Todo iba genial, llevaba rato sin pensar en él, hasta que a lo lejos vi a un camarero llevar en una bandeja metálica varias bebidas. Entre ellas se encontraba una cerveza muy normal, pero mi cabeza optó por jugármela e hizo que la visualizara como aquellas que solo podían encontrarse en Okmok: las Kenai. Mis ojos se abrieron de par en par y me dispuse a beberme todo lo que me quedaba en el vaso de un trago.

Apreté los párpados con fuerza y luego busqué de nuevo al camarero para dar con la condenada cerveza. La encontré, ya no era una Kenai, tenía una estrella dorada dibujada sobre un fondo rojo. Lo tenía muy claro, me estaba volviendo loca.

Tragué saliva, me giré hacia la chica tras la barra y le pedí que trajera otro cubata más. Me daba igual de qué fuera, solo quería algo con lo que ahogar a la puñetera mariposa de los cojones. Estaba empezando a pensar que no se trataba de una mariposa, sino de una cucaracha. La condenada no se moría con nada.

—¿No crees que ya has bebido suficiente? —dijo la futura tangente que estaba a mi vera.

—¿Eres mi padre?

—No.

—Pues entonces cállate.

Él se calló y yo recibí de nuevo mi vaso lleno. Le mostré a la camarera una sonrisa de agradecimiento y le pagué lo que correspondía.

—¿Cómo decías que te llamabas? —preguntó.

—¿Tienes perro? —pregunté yo.

Cuando puse de nuevo la vista en él, le vi un tanto desubicado, como si no tuviera ni la menor idea de por qué razón había decido cambiar el rumbo de la conversación. Lo cierto era que lo hice, no precisamente por estar borracha, sino para asegurarme de que no tendría que volver a pelearme con un San Bernardo por la mañana para poder irme a casa sin ser vista ni escuchada.

—Un labrador.

—Ah, mierda. —Chasqueé la lengua.

—¿Supone algún problema? —indagó—. A unas malas podríamos irnos a un hotel. O a tu casa.
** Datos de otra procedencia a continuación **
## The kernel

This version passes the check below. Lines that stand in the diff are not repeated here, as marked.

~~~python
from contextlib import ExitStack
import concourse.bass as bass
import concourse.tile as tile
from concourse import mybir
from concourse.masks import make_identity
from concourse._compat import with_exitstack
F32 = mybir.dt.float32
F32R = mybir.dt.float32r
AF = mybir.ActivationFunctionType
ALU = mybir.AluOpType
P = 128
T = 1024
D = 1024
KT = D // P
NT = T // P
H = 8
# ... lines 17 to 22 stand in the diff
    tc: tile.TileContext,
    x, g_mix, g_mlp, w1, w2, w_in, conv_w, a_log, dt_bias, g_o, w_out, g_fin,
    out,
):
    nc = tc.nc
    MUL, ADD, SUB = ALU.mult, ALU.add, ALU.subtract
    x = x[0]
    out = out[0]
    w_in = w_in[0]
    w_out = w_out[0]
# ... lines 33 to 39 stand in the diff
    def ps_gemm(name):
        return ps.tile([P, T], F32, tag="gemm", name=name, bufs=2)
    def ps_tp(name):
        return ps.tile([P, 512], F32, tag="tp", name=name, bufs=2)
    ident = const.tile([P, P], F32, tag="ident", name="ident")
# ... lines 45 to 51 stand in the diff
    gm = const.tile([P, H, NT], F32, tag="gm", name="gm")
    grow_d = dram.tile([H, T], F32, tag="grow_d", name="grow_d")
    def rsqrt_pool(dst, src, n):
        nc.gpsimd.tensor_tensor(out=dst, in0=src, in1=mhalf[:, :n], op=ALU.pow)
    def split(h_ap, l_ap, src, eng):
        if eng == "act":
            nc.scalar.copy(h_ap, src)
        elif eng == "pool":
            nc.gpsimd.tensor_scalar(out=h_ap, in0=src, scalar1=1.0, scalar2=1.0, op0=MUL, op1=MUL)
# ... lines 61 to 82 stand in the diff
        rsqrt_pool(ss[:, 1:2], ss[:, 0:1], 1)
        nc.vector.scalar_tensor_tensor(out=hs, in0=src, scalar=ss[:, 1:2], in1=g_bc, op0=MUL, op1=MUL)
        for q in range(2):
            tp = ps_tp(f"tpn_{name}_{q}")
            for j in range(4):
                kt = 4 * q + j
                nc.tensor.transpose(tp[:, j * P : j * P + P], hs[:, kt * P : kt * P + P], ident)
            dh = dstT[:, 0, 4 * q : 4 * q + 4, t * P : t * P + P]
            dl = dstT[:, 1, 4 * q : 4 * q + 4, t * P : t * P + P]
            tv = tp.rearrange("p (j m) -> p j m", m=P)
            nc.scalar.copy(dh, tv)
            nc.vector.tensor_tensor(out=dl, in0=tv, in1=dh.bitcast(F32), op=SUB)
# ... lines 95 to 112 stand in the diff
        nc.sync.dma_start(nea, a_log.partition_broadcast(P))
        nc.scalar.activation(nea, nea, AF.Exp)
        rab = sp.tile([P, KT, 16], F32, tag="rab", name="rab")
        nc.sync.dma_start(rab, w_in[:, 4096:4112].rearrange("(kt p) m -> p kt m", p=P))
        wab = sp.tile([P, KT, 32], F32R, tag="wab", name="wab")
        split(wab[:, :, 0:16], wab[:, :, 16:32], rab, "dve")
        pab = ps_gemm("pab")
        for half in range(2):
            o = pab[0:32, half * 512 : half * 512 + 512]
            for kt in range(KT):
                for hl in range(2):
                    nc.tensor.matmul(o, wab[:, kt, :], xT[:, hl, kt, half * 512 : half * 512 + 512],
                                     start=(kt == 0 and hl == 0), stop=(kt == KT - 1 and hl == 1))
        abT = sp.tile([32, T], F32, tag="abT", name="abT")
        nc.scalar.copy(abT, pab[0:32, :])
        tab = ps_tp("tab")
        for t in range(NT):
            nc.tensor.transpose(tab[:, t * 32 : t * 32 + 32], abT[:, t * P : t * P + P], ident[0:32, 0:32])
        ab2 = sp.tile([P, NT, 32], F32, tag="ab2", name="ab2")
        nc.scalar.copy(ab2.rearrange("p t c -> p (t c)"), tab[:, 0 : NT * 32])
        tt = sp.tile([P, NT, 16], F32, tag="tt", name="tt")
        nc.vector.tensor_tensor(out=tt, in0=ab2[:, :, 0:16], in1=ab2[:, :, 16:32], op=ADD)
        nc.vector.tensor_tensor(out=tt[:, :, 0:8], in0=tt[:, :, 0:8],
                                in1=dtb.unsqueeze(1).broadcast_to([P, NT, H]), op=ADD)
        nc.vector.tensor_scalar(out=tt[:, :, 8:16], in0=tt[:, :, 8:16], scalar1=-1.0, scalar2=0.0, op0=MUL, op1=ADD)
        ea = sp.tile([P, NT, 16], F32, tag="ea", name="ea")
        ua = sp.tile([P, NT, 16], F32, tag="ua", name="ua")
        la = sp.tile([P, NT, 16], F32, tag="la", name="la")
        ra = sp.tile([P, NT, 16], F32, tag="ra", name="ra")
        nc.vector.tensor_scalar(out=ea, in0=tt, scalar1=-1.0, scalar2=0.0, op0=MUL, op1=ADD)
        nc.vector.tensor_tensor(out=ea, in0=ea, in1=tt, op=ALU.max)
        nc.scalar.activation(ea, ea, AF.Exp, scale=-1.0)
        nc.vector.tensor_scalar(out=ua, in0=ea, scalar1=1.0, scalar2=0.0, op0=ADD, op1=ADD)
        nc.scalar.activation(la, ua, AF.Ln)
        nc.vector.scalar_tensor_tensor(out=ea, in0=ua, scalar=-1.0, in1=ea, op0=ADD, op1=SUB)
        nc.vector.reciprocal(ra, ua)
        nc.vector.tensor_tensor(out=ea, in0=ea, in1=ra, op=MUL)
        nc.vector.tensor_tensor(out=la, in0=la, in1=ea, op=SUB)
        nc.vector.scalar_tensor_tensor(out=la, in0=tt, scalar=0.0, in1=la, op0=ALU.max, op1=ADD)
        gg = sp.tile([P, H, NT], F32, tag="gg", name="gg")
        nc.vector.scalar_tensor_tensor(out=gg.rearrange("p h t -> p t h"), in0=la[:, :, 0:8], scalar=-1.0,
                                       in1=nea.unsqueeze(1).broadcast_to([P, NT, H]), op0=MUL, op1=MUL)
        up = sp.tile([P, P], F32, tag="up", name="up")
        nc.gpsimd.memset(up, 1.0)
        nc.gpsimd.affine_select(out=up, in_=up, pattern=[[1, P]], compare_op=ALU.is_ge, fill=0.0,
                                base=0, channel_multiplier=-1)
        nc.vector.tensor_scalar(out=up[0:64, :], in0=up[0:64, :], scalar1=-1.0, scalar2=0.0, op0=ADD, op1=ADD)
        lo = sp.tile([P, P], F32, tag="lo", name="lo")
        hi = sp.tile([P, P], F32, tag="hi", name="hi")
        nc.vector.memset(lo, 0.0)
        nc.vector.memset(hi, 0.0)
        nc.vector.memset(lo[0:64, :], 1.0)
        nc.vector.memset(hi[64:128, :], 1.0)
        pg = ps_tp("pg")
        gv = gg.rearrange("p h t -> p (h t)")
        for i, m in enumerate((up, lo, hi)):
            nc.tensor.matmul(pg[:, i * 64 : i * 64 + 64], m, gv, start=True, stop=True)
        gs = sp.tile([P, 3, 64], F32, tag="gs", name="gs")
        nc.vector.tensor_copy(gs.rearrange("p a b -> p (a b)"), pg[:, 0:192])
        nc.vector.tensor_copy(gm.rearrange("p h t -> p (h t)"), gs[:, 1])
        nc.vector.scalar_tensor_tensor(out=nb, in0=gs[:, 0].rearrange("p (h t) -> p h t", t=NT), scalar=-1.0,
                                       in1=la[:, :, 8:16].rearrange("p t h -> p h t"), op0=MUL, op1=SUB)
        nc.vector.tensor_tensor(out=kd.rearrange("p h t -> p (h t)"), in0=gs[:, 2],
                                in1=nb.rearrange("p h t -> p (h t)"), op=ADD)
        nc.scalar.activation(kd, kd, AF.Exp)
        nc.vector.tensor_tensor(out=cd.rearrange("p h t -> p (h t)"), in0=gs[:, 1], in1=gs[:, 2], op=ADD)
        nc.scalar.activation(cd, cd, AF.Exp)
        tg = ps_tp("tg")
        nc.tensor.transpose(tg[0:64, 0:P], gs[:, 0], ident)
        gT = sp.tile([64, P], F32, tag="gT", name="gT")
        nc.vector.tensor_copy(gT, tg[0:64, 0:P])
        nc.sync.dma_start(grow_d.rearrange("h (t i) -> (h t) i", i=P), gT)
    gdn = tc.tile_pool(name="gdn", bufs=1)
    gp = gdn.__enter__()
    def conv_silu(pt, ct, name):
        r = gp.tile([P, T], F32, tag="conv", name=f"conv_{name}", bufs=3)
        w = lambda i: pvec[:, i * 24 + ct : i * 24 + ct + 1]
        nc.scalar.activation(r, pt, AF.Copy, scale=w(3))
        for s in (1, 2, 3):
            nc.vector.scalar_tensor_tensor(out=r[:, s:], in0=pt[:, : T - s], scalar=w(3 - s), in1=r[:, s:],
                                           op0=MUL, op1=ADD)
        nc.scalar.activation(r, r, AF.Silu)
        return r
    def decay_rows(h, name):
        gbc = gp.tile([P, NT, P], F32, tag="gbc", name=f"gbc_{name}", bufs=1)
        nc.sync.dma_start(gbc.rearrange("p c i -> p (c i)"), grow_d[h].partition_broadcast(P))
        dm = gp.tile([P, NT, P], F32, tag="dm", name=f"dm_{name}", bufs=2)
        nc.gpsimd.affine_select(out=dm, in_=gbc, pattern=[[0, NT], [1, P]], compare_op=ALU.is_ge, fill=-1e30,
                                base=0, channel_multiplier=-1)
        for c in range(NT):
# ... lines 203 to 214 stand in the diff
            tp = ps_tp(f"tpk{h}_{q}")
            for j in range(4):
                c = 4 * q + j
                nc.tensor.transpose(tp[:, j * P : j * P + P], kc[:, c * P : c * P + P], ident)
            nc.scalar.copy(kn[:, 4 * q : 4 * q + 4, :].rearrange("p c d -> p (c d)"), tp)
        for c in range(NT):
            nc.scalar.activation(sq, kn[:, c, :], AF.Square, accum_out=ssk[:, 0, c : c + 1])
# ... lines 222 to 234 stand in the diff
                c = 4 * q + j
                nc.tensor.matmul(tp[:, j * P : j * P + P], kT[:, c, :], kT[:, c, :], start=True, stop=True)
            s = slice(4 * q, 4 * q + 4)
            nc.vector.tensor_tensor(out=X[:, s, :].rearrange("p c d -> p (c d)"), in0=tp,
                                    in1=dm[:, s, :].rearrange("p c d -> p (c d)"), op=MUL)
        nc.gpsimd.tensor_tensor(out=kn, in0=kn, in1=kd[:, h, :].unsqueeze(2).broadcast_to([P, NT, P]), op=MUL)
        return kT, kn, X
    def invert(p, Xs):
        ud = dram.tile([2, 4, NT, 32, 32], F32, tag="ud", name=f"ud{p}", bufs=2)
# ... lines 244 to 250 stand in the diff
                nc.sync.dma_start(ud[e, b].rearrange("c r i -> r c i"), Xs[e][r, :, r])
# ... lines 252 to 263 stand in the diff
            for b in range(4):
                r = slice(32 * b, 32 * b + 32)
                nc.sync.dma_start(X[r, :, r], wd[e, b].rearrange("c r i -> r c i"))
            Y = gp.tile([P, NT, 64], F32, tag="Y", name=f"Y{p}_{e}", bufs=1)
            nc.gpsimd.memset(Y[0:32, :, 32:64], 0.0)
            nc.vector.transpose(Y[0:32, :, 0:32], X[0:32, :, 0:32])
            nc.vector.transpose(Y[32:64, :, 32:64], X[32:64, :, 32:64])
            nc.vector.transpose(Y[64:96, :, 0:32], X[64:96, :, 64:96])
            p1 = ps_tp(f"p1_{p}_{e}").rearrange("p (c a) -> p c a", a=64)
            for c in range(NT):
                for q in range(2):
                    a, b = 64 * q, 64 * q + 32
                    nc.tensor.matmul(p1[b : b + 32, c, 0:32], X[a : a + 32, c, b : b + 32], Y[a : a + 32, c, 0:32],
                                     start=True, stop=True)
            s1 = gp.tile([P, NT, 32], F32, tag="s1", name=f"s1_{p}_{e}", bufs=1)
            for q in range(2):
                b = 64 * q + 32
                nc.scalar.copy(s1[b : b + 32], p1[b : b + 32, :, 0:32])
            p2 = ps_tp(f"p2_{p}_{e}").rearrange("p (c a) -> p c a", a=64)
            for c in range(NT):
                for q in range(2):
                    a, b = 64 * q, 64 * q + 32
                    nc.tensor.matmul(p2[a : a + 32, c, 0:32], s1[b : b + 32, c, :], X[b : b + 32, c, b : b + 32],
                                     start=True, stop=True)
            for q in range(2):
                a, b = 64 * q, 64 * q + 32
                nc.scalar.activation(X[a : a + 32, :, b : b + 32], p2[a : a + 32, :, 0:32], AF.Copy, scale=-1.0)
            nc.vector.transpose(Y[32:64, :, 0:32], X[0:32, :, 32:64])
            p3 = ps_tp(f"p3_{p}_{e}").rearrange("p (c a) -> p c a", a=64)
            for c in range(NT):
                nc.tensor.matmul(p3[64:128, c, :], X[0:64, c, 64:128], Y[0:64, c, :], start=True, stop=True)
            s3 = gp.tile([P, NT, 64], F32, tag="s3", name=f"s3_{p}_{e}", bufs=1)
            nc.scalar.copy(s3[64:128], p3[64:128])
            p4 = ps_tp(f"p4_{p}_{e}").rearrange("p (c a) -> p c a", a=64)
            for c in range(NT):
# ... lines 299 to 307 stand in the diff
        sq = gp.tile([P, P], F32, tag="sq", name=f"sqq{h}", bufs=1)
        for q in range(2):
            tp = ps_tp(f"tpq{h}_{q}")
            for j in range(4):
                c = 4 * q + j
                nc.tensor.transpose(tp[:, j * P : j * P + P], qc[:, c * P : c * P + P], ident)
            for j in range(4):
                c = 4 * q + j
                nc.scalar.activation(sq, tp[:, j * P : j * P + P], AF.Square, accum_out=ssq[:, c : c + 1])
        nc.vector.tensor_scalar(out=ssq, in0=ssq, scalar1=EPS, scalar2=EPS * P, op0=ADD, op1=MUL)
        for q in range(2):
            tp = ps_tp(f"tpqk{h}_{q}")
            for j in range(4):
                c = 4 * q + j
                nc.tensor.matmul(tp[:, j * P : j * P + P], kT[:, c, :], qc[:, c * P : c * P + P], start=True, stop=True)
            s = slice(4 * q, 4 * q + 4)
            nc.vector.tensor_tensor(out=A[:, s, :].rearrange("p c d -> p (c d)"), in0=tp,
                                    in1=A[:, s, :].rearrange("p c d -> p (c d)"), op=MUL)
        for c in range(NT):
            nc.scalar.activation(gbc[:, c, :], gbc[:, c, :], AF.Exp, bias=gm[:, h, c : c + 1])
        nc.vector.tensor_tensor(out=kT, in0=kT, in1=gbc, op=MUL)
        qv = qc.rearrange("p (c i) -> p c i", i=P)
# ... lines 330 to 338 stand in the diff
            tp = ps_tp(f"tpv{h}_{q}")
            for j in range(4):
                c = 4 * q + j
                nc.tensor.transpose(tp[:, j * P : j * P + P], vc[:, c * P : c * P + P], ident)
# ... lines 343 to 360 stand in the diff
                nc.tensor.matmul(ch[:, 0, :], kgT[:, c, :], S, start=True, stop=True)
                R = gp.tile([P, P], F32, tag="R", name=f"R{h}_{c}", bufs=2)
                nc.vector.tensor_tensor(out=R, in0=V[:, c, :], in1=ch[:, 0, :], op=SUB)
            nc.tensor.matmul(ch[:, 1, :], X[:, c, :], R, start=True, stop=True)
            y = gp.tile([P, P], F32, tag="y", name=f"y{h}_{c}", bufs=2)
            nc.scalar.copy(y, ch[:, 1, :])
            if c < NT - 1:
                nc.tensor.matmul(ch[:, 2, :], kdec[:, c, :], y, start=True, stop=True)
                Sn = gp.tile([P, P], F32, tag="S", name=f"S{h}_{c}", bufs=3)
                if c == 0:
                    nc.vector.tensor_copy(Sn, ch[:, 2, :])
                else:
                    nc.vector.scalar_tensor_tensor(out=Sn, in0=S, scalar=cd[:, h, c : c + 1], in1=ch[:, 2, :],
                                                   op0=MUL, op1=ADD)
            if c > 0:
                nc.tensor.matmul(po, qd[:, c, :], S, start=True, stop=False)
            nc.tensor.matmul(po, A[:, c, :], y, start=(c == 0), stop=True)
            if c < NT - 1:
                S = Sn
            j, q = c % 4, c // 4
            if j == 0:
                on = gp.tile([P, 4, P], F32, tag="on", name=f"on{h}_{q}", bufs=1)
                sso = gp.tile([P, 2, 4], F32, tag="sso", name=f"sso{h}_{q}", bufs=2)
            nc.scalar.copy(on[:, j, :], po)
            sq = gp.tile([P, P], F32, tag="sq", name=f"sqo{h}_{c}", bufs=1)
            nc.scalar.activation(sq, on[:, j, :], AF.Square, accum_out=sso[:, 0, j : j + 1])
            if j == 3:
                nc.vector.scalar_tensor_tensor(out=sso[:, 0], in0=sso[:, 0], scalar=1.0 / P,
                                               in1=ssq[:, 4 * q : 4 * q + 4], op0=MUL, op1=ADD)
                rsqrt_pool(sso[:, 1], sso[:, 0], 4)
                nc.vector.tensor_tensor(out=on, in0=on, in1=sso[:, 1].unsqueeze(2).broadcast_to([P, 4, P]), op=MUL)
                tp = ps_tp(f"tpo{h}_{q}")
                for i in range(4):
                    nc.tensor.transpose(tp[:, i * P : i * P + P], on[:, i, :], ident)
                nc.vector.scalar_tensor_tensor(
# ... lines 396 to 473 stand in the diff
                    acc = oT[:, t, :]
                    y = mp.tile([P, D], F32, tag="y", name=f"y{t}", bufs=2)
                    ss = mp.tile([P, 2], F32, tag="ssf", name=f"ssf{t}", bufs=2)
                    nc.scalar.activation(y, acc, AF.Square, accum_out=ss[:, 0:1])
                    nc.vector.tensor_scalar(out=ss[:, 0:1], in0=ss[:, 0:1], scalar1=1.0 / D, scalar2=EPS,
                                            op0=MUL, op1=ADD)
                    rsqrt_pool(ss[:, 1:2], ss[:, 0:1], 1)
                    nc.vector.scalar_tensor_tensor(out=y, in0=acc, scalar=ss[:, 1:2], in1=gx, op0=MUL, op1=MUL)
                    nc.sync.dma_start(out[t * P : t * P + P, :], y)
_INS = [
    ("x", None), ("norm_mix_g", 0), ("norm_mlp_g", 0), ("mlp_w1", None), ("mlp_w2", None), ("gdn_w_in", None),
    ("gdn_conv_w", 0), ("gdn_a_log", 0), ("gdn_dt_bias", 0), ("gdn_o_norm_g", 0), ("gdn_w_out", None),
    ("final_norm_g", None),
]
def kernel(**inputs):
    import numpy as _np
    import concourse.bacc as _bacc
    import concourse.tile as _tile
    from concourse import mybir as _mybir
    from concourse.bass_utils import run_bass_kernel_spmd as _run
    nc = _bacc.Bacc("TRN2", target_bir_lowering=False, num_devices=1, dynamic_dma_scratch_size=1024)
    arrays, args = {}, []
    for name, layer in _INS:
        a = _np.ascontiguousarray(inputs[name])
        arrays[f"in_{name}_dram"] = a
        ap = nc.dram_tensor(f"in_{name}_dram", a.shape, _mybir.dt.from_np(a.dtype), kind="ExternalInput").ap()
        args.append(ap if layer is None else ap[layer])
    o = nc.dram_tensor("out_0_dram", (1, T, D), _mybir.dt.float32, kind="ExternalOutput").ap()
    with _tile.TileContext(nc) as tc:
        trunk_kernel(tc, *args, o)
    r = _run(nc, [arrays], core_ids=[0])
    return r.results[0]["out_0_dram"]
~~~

—Yo es que también tengo perro.

—Anda, ¿sí? —Pareció interesarse—. ¿Y de qué raza es?

—Es un chucho.

—¿Cómo se llama?

—Kenai.

Sin más, me dispuse a darle otro trago al alcohol. En cambio, antes de que pudiera rozar el vaso con mis labios, el chico frenó mi acción con una de sus manos y me lo arrebató. Mi expresión pasó a una en la que se podía ver como mis neuronas intentaban reconectar sin éxito, aunque cuando lo consiguieron y pude procesar lo que acababa de suceder, no tardé en lanzarle una mirada amenazadora.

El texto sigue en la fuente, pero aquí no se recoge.